- Genre: Game show
- Starring: Dennis James (host)
- Country of origin: United States
- Original language: English
- No. of seasons: 1
- No. of episodes: 24

Production
- Camera setup: Multi-camera
- Running time: 30 minutes

Original release
- Network: CBS
- Release: July 7 – December 15, 1956

= High Finance (game show) =

High Finance is a quiz show created and hosted by Dennis James which aired on CBS from July 7 to December 15, 1956. It followed Gunsmoke on the CBS schedule. High Finance aired at 10:30 p.m. Saturdays opposite NBC's Your Hit Parade.

==Premise==
On the program, contestants answered questions about current events. The player would be asked five questions based on three newspapers which he or she studied before the show. Each correct answer earned $300. Three correct answers allowed the player to play the "investment segment" in which he or she wagered any amount of the money won on answering a question. A correct answer won the wager and a prize, plus the option to risk any prizes won and return the next week to play another "investment segment" or keep any prizes won and leave the show. A fourth win would earn that player his or her "dream prize", such as a miniature golf course or a restaurant. A fifth successful "investment segment" won that player an additional $75,000.

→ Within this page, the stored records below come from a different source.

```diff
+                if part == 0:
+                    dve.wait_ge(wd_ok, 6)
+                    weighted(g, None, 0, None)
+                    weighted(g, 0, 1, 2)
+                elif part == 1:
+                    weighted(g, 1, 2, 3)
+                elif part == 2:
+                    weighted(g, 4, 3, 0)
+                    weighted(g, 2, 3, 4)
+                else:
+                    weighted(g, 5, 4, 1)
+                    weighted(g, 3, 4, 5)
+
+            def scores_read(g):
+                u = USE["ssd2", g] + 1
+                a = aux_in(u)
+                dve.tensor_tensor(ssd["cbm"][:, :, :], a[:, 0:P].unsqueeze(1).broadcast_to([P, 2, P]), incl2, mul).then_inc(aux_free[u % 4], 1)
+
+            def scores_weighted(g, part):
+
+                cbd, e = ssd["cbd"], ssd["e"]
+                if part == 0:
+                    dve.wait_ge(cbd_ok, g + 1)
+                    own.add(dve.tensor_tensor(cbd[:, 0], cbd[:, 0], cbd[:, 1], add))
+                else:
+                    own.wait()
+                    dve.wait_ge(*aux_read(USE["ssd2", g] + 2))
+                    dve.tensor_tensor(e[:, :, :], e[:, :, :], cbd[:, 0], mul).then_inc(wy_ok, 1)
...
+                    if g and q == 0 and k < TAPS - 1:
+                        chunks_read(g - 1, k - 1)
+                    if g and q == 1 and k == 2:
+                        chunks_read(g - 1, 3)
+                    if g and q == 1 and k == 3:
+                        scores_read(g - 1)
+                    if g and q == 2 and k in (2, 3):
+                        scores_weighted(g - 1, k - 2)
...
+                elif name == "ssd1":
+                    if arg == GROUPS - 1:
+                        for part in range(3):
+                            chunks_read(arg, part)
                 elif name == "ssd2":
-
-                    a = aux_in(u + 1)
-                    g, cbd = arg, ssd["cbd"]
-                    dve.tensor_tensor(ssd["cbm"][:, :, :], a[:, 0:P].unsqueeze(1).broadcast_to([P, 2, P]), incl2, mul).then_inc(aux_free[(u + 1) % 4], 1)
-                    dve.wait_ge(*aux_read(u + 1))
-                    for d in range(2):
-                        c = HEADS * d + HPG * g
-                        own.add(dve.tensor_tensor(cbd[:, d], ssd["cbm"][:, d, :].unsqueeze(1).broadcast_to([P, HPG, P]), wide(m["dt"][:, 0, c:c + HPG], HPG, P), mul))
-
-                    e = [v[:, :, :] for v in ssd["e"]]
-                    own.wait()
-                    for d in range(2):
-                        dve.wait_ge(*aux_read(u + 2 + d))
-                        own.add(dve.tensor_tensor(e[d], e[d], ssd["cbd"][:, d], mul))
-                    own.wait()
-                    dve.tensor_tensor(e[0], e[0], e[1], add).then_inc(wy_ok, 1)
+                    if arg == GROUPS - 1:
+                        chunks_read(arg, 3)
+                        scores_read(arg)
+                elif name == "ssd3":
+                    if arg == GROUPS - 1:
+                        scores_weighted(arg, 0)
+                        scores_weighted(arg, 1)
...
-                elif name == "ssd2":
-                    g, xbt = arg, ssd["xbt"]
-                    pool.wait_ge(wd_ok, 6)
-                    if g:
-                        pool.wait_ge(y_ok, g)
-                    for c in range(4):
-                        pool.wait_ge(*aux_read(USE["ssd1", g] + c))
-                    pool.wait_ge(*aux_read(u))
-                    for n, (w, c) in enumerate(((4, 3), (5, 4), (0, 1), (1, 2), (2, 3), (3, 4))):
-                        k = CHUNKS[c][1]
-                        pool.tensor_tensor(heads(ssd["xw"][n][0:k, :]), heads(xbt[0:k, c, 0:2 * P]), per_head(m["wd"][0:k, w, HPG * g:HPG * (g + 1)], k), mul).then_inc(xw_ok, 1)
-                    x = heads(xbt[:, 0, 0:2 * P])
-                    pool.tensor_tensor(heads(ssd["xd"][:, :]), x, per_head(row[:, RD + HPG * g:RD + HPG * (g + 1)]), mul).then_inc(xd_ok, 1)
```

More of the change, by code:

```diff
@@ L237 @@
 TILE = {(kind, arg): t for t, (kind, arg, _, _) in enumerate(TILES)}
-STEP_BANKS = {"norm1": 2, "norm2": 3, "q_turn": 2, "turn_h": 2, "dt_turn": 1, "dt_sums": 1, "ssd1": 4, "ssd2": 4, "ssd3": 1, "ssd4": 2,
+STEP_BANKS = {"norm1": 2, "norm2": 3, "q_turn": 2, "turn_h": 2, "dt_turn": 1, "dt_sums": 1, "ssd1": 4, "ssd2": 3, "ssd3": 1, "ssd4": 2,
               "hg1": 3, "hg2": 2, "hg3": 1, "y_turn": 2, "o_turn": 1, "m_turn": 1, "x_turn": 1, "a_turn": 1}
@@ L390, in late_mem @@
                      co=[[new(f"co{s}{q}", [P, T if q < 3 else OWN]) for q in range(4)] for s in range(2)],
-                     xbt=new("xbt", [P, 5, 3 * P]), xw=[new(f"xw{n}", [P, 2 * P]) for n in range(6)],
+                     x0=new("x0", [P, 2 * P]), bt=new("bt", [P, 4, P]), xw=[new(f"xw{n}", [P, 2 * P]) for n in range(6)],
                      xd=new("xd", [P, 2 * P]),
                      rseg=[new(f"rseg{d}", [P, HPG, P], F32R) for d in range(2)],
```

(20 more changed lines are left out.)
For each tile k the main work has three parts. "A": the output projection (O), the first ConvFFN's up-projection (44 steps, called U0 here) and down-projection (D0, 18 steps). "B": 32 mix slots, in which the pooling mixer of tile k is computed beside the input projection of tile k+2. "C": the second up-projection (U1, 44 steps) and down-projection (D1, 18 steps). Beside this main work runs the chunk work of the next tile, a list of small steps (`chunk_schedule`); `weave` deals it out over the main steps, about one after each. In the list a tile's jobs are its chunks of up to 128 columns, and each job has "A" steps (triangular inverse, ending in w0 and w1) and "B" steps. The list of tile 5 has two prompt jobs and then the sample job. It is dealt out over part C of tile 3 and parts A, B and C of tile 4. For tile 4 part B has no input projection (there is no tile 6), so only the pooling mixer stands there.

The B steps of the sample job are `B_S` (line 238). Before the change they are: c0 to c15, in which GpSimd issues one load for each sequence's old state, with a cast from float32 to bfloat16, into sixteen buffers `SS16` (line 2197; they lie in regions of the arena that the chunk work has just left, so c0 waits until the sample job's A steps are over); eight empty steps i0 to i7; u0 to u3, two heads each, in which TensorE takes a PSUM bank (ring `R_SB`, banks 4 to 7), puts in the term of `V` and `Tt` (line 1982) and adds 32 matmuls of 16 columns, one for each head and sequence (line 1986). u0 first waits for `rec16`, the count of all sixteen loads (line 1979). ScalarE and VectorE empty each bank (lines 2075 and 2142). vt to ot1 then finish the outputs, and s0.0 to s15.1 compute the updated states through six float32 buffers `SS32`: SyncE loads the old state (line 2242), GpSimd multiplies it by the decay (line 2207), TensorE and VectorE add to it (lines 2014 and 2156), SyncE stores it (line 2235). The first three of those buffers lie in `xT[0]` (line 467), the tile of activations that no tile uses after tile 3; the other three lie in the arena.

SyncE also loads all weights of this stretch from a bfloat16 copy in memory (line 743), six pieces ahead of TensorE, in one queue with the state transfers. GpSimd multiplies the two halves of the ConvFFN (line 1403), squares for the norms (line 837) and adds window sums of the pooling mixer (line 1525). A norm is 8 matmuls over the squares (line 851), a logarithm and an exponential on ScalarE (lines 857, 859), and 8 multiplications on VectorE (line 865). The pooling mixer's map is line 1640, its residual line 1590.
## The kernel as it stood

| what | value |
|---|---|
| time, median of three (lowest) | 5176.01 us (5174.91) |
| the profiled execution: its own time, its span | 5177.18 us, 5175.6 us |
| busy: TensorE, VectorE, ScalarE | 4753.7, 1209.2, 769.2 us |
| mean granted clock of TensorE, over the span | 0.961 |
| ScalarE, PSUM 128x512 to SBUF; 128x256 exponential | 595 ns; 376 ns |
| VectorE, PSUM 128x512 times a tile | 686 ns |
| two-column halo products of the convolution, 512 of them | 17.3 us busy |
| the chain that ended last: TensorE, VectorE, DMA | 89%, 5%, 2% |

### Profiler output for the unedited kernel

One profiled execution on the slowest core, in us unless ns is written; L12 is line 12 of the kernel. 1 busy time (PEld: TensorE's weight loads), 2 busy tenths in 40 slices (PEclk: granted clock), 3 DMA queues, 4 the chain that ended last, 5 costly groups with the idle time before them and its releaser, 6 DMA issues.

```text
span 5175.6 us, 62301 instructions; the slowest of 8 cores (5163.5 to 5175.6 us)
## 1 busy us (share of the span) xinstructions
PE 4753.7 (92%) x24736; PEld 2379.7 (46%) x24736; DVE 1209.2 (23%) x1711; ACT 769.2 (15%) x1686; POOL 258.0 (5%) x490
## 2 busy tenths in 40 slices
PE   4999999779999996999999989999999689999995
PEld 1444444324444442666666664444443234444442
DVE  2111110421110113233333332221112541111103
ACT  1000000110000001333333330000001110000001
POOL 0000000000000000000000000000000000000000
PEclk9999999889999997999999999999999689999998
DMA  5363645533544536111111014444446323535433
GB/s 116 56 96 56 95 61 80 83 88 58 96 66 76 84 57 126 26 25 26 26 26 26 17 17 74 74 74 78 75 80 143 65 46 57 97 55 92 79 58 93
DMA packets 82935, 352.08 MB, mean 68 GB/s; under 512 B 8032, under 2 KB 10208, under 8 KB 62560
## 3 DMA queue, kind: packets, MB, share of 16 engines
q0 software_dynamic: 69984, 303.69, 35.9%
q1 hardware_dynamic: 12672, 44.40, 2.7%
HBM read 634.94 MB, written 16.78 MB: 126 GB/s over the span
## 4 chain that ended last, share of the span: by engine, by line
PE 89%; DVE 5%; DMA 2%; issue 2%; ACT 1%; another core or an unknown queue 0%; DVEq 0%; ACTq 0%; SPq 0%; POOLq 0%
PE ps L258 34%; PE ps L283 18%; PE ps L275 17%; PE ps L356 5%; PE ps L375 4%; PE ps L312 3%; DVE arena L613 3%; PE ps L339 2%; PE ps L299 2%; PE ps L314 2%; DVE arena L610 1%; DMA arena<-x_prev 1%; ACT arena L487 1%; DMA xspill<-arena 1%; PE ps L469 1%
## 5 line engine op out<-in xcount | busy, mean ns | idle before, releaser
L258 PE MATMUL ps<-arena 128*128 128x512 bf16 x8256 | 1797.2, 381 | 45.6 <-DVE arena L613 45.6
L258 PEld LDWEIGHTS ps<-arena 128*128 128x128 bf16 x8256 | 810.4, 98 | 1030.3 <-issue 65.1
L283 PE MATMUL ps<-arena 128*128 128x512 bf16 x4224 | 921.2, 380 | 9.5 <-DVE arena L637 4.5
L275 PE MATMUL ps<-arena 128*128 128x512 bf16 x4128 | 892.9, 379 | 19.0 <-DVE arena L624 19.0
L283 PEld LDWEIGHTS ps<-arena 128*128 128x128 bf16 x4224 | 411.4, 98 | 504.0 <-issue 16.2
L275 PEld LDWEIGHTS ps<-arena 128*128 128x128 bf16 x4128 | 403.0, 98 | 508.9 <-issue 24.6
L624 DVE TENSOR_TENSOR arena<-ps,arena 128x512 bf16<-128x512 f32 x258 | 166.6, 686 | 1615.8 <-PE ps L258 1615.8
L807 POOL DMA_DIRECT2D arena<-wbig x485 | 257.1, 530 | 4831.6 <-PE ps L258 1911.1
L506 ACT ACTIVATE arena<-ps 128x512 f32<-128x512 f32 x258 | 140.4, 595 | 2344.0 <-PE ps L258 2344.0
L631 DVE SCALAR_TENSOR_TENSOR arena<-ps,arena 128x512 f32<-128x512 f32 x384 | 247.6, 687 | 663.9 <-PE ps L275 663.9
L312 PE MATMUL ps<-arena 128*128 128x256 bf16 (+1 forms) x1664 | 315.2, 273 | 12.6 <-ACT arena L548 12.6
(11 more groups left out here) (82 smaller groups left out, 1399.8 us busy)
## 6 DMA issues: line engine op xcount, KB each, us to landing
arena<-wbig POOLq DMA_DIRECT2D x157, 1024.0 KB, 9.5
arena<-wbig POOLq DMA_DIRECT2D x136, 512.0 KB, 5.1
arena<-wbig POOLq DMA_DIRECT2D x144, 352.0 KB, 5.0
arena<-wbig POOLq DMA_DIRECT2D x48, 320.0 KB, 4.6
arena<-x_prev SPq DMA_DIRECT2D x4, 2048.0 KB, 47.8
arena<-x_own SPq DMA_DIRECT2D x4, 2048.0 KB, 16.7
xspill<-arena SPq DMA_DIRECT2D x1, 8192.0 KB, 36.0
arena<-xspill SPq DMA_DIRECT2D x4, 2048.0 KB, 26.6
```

Contestants on High Finance included boxer Joe Louis and his wife, who sought to win money to pay part of the more than $1 million that Louis owed the Internal Revenue Service in back taxes. They won $41,000 as they appeared as special guests for eight weeks.

==Production==
Robert Jennings and James created High Finance. Peter Arnell was the producer; Lou Sposa was the associate producer and director. The program originated live from WCBS-TV, replacing Damon Runyon Theater. Monsanto and Mennen were the sponsors. Mennen sponsored two episodes per month, and Monsanto had one. During each fourth week Ford Star Jubilee pre-empted High Finance. Mennen's sponsorship ended when the show completed its second cycle. The trade publication Billboard said that Mennen was "reportedly unhappy" with the program's summer ratings, which included 11.1 for August. Ratings remained a problem in the fall, diminishing as time went on, when "They should have gone higher to keep even with the sharp general viewing upswing from September to November. At the beginning of the Fall 1957 season, CBS relinquished the 10:30 p.m. Saturday time slot to affiliates.